In 1875, Hornets played at Mr R. Kershaw's Athletic Grounds in Vavasour Street, and later at Rochdale Cricket Ground. The club very quickly took a leading position in the game in Lancashire. Hornets had an open door approach to membership and were able to insist on gate money as they played on an enclosed field.

In June 1879, Rochdale Rovers threw in their lot with the Hornets, and it was in this year that the club first adopted the white jersey. A ground was taken at Oakenrod for the 1879–80 season but owing to poor gates, Rochdale Hornets returned to Rochdale Cricket Club ground.

In 1881 no fewer than 57 rugby clubs played in Rochdale and district, fielding 80 teams regularly. By the 1890s, the players were almost all working class.

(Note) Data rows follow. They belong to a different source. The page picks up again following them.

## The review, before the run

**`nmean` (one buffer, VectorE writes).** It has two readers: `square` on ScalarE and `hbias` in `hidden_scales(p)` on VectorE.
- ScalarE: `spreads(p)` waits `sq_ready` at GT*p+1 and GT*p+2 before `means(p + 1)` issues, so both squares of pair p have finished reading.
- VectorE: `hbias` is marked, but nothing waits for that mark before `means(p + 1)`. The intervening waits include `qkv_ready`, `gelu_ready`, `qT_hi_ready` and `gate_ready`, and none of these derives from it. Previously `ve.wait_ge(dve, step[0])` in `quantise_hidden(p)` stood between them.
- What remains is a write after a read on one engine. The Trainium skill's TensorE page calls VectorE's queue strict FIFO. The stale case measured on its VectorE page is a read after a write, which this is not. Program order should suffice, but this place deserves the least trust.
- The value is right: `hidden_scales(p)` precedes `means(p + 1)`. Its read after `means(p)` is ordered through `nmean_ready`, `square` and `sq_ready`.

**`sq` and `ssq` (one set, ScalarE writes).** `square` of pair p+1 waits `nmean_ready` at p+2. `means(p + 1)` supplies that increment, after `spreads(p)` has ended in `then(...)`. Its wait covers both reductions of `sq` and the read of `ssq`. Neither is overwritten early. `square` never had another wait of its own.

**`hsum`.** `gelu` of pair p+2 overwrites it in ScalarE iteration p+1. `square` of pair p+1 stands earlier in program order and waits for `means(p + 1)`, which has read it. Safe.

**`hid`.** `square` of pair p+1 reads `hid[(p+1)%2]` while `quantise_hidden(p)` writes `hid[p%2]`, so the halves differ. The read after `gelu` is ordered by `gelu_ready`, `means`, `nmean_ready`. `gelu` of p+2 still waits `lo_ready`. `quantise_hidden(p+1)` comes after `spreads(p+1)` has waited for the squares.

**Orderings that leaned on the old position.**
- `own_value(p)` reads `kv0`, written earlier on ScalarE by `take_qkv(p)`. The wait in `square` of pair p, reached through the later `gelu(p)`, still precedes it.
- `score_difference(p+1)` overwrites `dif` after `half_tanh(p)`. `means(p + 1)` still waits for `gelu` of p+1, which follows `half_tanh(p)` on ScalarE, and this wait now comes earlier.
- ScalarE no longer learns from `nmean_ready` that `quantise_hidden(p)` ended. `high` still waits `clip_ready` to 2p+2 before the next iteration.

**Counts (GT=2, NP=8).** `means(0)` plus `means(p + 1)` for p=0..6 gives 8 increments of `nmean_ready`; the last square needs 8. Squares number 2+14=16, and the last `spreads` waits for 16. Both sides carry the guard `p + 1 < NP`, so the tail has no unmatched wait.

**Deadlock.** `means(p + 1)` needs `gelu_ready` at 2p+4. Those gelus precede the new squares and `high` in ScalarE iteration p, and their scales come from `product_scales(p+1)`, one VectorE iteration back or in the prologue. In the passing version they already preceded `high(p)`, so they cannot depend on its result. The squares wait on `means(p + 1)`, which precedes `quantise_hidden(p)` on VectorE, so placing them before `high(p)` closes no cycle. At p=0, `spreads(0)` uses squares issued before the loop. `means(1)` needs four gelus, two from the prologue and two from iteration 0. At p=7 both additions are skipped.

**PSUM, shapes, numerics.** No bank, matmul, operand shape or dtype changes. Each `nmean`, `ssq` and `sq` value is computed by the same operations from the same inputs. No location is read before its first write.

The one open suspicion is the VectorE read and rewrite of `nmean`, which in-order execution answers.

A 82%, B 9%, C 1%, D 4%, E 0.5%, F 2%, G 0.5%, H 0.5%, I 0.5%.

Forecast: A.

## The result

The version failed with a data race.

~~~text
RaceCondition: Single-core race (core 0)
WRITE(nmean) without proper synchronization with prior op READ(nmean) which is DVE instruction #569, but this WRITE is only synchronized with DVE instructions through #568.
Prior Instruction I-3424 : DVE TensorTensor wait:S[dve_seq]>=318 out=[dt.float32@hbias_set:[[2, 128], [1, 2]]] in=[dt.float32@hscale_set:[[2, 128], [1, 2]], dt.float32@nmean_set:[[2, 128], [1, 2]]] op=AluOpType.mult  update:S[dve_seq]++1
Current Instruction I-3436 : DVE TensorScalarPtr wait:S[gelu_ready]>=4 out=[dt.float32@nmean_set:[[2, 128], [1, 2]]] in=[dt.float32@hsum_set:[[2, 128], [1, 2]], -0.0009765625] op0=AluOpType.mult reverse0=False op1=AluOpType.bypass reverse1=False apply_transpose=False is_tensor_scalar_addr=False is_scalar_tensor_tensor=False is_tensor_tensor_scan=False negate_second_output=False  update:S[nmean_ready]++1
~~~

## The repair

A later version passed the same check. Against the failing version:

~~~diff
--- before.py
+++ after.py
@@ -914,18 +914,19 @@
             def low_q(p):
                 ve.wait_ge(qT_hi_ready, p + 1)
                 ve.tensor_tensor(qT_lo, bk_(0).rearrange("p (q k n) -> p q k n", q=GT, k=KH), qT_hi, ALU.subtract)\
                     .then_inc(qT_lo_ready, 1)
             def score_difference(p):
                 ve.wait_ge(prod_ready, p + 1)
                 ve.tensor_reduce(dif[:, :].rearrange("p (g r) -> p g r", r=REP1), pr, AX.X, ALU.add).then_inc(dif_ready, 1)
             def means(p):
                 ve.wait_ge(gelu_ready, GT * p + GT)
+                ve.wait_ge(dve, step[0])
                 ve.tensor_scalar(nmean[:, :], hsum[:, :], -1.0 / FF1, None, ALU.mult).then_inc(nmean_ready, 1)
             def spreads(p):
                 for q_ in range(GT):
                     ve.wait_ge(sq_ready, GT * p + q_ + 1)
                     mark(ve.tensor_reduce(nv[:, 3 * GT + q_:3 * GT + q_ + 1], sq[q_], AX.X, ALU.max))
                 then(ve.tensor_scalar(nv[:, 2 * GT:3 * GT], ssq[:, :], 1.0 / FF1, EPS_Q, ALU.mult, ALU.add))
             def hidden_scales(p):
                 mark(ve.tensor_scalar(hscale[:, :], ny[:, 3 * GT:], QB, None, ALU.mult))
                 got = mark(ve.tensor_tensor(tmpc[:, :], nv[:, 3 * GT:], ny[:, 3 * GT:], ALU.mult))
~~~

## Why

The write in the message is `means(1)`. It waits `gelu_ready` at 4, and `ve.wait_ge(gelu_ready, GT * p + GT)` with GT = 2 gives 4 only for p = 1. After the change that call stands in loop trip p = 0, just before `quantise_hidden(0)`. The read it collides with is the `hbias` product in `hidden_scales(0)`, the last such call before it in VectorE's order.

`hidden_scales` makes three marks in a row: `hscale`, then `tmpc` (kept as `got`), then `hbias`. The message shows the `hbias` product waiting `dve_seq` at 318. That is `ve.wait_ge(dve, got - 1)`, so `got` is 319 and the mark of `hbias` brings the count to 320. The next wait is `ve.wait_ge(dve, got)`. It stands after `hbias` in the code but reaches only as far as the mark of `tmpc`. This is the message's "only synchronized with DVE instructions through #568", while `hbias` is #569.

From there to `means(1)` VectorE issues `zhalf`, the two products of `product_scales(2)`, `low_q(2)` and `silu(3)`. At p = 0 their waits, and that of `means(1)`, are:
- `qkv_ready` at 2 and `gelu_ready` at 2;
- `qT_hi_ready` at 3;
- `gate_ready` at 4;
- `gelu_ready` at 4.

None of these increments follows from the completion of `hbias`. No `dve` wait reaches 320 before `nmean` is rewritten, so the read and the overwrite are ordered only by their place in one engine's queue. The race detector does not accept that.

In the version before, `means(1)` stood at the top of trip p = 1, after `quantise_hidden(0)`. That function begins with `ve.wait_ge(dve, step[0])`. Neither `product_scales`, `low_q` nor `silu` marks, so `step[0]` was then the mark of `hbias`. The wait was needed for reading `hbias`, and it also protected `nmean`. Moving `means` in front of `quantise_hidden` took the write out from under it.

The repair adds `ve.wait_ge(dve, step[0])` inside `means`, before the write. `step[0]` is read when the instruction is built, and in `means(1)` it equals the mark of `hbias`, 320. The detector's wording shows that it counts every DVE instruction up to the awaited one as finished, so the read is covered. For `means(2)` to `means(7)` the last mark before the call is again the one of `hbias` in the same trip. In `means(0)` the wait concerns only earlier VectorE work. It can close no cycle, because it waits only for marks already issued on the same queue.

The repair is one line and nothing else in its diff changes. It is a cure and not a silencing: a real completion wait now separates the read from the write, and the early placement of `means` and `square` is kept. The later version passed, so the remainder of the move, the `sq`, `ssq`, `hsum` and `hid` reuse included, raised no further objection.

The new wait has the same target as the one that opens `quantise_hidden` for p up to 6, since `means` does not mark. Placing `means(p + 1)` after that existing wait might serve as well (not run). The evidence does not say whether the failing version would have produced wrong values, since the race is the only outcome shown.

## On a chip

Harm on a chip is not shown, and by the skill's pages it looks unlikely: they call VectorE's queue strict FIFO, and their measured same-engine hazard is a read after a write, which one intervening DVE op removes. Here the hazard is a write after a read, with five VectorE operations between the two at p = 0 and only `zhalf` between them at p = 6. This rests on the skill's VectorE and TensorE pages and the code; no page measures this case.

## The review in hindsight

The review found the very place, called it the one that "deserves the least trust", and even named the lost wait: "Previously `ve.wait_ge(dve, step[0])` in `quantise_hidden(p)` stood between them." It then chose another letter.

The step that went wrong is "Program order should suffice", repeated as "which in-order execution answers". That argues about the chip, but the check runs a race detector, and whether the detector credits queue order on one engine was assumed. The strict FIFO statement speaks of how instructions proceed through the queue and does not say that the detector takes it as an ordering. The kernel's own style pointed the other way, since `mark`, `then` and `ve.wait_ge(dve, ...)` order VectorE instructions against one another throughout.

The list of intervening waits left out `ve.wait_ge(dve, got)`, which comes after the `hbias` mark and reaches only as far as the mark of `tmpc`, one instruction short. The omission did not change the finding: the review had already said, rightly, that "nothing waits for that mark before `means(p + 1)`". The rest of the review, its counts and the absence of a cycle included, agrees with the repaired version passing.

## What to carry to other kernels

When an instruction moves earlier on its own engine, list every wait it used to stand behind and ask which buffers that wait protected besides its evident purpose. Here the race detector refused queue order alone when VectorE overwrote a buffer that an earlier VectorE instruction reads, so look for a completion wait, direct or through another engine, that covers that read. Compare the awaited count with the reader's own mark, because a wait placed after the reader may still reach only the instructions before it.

Rochdale moved to the Athletic Grounds in Milnrow Road, which opened on 9 June 1894. Their first game at their new home took place in September 1894 against Crompton.

They were founder members of the Northern Union in 1895. Hornets made a poor start under the new regime and finished bottom of the league table, for a good number of years they lost many more matches than they won.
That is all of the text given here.